Der Beruf des Traders sorgt seit jeher für Gesprächsstoff in der Bevölkerung. Es wird über sie hergezogen, sie werden wegen ihrer Erfolge beneidet und stehen seit der Finanzkrise 2007 und deren Folgen für die Realwirtschaft nicht gerade im Ruf der Heiligkeit. Über den Beruf des Traders wurde schon alles Mögliche berichtet. So wurden sie für jeden Missstand unserer Wirtschaft verantwortlich gemacht. Dabei ist es wichtig zu wissen, dass Trader eine wichtige Funktion erfüllen. Sie sorgen für das reibungslose Funktionieren unserer Wirtschaft.

Der Finanzmarkt besteht aus sehr komplexen Berufen, die man erst einmal verstehen sollte, bevor man Trader kritisiert. Mangelnde Kenntnis ist die Hauptursache für die massive, aber ungerechtfertigte Kritik an den Finanzmarktakteuren.

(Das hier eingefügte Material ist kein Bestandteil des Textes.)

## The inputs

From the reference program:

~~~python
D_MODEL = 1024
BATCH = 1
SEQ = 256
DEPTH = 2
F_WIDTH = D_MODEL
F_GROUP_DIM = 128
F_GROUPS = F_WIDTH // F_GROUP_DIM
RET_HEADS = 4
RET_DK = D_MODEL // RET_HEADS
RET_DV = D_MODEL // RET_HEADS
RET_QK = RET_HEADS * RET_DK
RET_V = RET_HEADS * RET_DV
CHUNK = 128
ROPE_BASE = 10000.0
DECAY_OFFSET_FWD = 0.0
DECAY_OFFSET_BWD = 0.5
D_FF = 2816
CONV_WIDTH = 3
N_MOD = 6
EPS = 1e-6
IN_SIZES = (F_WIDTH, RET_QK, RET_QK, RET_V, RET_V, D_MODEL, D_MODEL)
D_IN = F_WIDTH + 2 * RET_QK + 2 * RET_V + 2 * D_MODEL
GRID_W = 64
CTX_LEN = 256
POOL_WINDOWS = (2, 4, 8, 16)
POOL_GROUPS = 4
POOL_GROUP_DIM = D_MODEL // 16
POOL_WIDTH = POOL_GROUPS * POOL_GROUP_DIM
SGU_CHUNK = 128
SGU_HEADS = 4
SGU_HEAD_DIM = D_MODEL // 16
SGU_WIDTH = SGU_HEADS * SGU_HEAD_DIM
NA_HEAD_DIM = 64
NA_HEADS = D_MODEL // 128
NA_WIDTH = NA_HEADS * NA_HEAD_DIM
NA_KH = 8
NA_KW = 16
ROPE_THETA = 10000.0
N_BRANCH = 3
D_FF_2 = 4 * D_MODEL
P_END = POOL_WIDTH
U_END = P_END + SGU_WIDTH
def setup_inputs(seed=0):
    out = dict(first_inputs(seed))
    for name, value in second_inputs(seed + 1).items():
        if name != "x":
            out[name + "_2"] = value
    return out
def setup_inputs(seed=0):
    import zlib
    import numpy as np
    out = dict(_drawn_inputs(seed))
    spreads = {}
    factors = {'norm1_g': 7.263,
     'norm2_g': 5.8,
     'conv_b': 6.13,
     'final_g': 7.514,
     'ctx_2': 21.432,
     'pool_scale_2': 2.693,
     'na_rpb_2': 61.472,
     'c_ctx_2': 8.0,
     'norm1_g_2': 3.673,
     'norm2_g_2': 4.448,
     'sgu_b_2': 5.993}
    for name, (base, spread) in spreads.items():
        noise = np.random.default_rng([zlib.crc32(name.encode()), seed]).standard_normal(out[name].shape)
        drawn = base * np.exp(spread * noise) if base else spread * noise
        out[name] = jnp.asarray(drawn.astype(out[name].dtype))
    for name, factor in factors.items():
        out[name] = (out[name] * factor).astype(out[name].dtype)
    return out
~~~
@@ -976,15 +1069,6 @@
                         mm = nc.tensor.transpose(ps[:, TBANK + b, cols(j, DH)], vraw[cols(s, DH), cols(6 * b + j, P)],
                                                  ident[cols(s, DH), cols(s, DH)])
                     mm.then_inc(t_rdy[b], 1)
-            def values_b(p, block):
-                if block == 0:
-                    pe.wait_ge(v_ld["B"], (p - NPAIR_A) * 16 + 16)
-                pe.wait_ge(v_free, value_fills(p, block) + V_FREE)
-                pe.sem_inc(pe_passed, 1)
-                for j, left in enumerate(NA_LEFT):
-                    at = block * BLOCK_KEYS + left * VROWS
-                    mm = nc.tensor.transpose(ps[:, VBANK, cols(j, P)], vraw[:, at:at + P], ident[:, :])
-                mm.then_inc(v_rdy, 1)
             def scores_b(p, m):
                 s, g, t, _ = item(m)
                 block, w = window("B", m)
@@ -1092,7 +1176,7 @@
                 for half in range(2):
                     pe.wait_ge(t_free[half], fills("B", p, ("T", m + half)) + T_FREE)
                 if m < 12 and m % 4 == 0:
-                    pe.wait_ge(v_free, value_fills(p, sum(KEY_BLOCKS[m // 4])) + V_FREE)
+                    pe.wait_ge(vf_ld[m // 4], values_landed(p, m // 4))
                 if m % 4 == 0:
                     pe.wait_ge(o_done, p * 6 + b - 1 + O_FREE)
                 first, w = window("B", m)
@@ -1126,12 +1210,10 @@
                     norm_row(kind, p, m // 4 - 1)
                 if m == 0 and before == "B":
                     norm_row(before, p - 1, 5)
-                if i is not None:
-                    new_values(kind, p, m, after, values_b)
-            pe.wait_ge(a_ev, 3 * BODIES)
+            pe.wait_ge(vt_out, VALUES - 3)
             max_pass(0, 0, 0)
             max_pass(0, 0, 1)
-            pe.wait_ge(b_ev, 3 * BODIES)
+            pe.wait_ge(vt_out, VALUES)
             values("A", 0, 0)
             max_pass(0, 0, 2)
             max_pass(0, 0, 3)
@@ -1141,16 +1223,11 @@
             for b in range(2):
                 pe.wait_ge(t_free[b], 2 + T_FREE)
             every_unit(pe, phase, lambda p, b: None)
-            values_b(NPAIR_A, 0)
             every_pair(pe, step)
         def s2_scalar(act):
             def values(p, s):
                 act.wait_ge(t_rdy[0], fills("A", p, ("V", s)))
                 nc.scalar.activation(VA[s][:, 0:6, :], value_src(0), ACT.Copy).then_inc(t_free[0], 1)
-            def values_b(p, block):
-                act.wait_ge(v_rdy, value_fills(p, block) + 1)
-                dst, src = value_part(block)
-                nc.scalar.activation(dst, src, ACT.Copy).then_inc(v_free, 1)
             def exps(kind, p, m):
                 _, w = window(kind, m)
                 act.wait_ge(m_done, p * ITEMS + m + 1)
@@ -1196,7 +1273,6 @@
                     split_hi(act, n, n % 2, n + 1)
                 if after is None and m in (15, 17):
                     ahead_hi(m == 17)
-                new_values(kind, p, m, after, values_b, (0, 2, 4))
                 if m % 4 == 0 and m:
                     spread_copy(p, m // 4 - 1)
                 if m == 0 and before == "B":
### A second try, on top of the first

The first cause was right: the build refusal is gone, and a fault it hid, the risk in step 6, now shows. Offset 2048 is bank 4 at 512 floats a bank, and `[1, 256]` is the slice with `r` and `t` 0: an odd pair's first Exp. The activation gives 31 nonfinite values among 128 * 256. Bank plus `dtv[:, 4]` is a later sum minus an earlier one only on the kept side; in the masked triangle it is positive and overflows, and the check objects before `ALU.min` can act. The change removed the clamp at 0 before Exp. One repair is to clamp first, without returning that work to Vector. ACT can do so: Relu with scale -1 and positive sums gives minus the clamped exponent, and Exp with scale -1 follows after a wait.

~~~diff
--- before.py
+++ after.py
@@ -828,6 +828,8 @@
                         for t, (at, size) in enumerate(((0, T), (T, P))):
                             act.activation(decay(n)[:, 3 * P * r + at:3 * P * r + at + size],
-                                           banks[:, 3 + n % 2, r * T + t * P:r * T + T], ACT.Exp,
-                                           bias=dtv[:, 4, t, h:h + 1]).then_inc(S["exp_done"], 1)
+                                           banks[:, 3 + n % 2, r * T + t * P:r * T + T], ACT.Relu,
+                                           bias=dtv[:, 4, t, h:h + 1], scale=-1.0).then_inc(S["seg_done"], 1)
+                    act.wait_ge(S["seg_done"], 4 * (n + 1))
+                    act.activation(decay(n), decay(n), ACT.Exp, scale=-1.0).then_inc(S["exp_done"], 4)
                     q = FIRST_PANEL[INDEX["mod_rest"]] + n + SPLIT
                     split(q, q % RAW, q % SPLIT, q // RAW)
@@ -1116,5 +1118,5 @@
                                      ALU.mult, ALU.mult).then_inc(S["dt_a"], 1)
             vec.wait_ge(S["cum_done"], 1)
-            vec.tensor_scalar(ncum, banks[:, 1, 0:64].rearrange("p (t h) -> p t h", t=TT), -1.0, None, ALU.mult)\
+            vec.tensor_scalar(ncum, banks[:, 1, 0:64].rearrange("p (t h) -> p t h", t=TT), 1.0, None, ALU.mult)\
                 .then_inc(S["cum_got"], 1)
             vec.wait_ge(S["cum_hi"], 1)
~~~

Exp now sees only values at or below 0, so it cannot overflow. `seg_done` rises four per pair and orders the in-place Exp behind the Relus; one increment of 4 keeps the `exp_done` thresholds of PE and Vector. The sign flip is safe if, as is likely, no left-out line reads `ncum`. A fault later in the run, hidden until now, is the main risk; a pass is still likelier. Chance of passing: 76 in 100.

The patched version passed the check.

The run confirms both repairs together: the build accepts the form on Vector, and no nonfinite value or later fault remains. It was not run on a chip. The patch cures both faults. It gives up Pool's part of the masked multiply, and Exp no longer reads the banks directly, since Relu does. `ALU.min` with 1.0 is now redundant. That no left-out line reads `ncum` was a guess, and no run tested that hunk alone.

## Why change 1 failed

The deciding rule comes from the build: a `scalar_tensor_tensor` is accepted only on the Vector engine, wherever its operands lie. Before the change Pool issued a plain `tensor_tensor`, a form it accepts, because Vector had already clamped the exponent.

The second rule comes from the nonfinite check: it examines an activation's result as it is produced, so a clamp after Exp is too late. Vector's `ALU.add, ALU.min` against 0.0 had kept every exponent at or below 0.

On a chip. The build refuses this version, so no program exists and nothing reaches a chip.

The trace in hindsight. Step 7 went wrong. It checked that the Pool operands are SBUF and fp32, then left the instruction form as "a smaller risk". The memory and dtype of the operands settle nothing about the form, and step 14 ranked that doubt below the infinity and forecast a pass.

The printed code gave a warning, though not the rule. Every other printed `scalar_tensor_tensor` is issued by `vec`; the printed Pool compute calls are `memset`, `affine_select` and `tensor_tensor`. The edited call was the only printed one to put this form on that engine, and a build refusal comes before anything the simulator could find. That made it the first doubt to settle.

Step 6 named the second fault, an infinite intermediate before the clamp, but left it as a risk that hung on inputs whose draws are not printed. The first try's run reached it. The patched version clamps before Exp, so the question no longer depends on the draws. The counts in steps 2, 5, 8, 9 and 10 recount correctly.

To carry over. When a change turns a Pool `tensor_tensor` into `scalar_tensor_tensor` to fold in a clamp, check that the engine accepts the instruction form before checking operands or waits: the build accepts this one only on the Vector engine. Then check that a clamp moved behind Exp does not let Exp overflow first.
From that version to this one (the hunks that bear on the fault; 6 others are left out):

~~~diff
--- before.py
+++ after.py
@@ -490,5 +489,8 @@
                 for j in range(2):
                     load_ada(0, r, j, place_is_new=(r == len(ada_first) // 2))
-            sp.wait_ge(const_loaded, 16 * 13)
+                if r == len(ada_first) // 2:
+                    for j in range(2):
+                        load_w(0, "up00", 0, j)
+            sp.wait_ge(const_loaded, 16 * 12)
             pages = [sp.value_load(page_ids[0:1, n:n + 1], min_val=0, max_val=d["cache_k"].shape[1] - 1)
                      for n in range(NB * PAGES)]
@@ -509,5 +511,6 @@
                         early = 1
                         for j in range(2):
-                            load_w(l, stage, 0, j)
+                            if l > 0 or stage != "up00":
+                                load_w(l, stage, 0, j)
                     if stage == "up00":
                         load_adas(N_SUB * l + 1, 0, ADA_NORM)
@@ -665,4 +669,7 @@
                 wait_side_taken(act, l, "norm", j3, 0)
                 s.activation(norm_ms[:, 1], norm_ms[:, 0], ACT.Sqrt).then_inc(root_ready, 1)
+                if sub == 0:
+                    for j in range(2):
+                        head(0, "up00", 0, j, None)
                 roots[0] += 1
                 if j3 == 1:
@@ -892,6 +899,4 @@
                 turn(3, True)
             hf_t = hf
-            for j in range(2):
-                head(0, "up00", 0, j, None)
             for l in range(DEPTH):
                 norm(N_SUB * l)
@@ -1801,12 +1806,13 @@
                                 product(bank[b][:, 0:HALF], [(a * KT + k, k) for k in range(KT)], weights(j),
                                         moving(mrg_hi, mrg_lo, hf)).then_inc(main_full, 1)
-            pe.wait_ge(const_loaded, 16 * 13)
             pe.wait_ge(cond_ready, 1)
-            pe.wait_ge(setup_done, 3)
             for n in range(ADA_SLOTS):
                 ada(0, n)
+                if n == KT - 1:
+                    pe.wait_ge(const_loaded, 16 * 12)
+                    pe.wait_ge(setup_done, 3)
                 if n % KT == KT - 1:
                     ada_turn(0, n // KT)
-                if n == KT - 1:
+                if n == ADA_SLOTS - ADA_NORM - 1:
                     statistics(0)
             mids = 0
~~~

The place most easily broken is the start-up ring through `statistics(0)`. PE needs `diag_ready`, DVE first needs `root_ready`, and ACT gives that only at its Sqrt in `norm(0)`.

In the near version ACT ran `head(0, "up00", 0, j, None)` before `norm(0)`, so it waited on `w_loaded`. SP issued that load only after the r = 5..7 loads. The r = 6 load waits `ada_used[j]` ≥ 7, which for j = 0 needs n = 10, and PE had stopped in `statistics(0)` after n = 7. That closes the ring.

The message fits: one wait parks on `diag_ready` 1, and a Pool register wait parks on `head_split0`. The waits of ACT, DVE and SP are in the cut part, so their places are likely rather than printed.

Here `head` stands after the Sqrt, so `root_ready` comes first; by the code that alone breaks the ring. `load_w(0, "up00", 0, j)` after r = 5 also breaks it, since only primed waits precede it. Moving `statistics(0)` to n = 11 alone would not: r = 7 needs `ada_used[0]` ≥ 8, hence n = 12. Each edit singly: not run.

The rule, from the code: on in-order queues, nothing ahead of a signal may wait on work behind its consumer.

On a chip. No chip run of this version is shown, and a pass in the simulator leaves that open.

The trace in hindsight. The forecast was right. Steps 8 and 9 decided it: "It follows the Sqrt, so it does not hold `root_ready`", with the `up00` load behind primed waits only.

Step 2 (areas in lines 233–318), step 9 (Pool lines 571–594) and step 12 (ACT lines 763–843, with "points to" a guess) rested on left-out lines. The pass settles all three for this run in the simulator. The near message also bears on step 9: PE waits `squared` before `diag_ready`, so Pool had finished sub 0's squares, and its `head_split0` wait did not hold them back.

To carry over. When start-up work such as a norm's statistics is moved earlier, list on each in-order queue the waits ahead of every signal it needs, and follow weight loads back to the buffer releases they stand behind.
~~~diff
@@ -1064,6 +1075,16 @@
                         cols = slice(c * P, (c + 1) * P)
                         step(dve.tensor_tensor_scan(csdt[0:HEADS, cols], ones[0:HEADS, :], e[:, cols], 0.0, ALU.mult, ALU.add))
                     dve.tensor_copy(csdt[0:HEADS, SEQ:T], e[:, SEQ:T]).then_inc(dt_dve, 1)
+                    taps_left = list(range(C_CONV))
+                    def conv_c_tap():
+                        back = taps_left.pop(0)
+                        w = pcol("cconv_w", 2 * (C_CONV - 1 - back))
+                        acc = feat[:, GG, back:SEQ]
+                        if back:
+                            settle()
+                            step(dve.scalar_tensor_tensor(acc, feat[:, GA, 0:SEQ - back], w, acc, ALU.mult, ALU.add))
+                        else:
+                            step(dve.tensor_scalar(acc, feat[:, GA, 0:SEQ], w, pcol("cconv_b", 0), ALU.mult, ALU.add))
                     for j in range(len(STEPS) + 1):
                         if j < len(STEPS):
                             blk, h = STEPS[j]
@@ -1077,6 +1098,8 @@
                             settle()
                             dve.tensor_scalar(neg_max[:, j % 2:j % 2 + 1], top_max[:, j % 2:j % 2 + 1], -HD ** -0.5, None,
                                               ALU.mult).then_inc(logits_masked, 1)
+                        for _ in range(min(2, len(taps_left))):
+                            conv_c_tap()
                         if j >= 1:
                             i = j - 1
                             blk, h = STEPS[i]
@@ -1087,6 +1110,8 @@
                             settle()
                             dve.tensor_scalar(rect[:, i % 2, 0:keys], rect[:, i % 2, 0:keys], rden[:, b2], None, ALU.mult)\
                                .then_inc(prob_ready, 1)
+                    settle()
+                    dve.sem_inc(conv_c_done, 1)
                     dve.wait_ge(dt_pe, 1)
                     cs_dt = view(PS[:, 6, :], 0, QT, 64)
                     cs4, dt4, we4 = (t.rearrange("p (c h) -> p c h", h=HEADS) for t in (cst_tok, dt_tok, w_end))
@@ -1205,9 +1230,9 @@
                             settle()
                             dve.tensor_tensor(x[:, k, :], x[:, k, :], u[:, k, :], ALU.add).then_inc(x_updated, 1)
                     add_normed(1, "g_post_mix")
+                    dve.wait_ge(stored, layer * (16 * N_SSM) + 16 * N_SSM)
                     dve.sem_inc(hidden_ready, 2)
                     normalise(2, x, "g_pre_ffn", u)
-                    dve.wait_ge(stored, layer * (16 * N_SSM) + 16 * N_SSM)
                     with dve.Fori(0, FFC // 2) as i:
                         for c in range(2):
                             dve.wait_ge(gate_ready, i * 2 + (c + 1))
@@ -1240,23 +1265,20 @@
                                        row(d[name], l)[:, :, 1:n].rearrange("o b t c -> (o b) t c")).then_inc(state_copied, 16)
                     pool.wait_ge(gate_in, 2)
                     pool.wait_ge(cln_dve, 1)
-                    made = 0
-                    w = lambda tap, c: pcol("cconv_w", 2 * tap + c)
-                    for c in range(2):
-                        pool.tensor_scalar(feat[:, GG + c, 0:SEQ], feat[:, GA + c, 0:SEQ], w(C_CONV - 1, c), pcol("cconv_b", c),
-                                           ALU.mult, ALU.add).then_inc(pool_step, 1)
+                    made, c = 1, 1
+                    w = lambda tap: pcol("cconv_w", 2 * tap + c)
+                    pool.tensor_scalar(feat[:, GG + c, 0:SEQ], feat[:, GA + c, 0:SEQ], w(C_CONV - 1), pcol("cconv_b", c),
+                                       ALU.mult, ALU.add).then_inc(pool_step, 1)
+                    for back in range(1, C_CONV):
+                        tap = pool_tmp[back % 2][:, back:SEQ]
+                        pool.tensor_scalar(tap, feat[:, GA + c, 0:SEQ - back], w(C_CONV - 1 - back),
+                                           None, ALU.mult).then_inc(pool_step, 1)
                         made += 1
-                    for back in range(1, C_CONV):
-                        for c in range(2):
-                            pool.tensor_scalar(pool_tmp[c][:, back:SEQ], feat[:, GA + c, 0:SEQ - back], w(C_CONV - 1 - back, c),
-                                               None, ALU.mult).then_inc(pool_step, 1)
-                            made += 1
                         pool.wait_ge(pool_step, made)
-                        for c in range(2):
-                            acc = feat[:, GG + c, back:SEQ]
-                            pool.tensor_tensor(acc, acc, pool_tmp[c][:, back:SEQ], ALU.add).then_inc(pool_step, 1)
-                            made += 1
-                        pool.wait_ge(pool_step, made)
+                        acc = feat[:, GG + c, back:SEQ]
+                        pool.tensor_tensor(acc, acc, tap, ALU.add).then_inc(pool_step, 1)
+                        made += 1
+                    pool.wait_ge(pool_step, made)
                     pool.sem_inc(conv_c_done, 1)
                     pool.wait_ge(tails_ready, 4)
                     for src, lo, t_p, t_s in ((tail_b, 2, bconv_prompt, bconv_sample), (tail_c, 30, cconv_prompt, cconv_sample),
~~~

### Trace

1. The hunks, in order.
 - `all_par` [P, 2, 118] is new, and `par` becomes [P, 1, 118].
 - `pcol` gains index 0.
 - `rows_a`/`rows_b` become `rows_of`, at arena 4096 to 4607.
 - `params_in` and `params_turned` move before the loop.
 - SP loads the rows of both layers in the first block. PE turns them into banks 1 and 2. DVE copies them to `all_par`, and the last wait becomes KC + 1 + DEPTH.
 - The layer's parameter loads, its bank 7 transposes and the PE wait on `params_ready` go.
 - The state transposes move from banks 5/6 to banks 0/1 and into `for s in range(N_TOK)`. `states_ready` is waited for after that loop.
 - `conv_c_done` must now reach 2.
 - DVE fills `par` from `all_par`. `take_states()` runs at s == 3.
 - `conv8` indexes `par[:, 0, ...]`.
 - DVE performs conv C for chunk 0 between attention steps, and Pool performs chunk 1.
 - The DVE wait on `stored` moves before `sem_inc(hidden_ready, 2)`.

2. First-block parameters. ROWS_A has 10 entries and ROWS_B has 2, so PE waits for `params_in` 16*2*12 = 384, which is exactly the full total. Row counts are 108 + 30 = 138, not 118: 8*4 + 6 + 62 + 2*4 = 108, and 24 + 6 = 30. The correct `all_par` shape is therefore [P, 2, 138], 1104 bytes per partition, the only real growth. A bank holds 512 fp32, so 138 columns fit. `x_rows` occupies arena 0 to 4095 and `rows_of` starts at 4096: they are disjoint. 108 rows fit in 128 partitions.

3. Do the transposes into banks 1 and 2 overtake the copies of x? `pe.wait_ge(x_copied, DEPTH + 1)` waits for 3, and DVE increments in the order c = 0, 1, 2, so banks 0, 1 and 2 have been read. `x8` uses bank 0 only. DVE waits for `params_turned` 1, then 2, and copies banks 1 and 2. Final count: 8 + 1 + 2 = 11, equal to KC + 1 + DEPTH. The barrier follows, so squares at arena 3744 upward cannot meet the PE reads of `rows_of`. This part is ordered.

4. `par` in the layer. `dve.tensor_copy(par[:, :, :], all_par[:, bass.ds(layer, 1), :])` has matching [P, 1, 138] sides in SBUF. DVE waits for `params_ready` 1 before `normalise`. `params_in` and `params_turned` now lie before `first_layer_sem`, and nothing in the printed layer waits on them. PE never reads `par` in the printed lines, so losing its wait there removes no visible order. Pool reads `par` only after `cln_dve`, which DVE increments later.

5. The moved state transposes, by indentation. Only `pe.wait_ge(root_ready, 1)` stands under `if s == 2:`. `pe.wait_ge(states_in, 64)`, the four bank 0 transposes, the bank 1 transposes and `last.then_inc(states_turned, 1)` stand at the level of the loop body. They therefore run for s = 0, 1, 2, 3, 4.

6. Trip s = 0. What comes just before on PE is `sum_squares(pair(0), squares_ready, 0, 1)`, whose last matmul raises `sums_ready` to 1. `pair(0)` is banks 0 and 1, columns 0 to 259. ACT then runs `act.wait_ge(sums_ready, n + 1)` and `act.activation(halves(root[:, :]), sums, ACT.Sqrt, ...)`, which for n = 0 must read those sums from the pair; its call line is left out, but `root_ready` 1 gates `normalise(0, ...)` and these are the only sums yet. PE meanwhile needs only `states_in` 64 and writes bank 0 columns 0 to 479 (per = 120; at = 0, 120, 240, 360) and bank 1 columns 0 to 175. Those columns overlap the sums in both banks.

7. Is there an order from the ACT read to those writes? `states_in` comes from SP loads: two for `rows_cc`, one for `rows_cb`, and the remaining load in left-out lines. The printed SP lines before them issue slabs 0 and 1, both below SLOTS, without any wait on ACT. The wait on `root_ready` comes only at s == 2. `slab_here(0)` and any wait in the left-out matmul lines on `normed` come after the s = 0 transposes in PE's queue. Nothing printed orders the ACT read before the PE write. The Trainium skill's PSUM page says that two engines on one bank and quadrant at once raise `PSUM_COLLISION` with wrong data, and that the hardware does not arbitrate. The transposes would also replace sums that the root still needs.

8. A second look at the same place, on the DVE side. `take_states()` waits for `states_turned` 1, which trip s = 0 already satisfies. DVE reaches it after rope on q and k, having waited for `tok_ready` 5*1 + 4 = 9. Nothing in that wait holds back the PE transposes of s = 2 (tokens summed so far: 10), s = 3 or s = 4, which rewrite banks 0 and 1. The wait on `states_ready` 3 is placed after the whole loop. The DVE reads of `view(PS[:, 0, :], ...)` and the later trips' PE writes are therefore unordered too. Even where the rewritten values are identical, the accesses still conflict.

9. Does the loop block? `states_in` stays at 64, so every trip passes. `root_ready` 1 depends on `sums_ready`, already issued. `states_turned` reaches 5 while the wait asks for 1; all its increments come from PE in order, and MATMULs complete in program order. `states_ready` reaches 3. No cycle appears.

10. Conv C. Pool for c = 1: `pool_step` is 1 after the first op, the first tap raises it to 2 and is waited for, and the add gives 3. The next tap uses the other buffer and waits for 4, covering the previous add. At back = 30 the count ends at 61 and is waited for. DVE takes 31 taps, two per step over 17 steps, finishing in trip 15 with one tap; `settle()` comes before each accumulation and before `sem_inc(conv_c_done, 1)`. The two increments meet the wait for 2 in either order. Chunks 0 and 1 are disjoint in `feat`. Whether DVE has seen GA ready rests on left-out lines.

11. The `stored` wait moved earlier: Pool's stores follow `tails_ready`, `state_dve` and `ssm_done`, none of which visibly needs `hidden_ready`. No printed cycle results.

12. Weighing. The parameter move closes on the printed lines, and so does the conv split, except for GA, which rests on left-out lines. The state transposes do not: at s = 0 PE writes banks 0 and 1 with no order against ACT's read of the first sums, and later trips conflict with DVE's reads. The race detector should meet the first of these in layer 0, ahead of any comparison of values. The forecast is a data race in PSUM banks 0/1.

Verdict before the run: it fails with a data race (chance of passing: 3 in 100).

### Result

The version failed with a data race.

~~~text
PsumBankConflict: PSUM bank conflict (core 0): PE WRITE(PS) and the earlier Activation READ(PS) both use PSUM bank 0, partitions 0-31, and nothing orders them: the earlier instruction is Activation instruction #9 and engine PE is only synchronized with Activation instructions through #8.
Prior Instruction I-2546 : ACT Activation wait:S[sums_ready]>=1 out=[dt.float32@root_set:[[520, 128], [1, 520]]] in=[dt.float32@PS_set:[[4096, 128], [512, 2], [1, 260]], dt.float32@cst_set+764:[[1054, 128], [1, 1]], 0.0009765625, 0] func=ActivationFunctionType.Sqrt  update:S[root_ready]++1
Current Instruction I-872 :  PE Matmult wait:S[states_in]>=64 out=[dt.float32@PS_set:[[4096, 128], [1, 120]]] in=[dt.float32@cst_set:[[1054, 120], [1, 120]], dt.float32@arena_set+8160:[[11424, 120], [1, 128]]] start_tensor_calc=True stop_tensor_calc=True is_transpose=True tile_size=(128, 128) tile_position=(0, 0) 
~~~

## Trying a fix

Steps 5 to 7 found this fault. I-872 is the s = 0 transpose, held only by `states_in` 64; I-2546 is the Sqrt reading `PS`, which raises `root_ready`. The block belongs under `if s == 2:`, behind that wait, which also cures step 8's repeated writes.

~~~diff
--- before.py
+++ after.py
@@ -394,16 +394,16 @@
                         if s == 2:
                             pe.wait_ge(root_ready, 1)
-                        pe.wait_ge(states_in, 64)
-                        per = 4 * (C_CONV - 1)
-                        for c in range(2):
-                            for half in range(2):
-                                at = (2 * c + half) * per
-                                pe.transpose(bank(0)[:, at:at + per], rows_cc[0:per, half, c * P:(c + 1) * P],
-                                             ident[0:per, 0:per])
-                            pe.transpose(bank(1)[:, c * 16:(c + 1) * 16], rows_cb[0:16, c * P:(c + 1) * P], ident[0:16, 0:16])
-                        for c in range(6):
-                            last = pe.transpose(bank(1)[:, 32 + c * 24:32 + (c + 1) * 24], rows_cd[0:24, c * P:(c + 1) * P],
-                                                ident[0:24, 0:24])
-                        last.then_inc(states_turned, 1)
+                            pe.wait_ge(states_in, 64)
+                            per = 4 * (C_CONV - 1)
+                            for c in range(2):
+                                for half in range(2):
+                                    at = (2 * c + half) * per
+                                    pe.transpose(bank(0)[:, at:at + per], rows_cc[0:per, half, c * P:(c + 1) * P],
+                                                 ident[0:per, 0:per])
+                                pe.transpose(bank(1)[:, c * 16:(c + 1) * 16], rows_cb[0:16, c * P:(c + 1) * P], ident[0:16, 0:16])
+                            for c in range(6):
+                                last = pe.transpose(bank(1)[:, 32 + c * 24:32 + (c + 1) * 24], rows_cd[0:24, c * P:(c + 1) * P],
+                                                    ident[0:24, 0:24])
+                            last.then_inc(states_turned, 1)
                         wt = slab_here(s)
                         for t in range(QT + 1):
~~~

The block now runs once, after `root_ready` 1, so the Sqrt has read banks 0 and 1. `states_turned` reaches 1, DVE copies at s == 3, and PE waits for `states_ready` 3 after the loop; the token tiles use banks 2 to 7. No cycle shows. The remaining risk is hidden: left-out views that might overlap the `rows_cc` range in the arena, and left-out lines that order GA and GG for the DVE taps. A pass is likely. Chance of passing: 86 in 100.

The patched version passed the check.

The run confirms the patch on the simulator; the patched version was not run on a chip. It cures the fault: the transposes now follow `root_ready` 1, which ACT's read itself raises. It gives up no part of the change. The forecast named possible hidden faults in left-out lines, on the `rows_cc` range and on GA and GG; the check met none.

Die erfolgreichsten Trader in der Geschichte der Finanzwelt

Die erfolgreichsten Trader in der Geschichte der Finanzwelt

Einer der umstrittensten Gesichtspunkte ist meiner Meinung nach das Gehalt der erfolgreichsten Trader. Da ihr jährlicher Bonus im Verhältnis zu ihrem monatlichen Gewinn berechnet wird, ergeben sich schon mal aberwitzige Summen, was mitunter dazu führt, dass Trader unnötige Risiken eingehen, da sie letztlich nicht viel zu verlieren haben. Im schlimmsten Fall werden sie entlassen und bekommen Arbeitslosengeld. Man darf nicht vergessen, dass Trader in den Banken nur einfache Angestellte sind – im Gegensatz zu selbstständigen Tradern, die auf eigene Rechnung arbeiten.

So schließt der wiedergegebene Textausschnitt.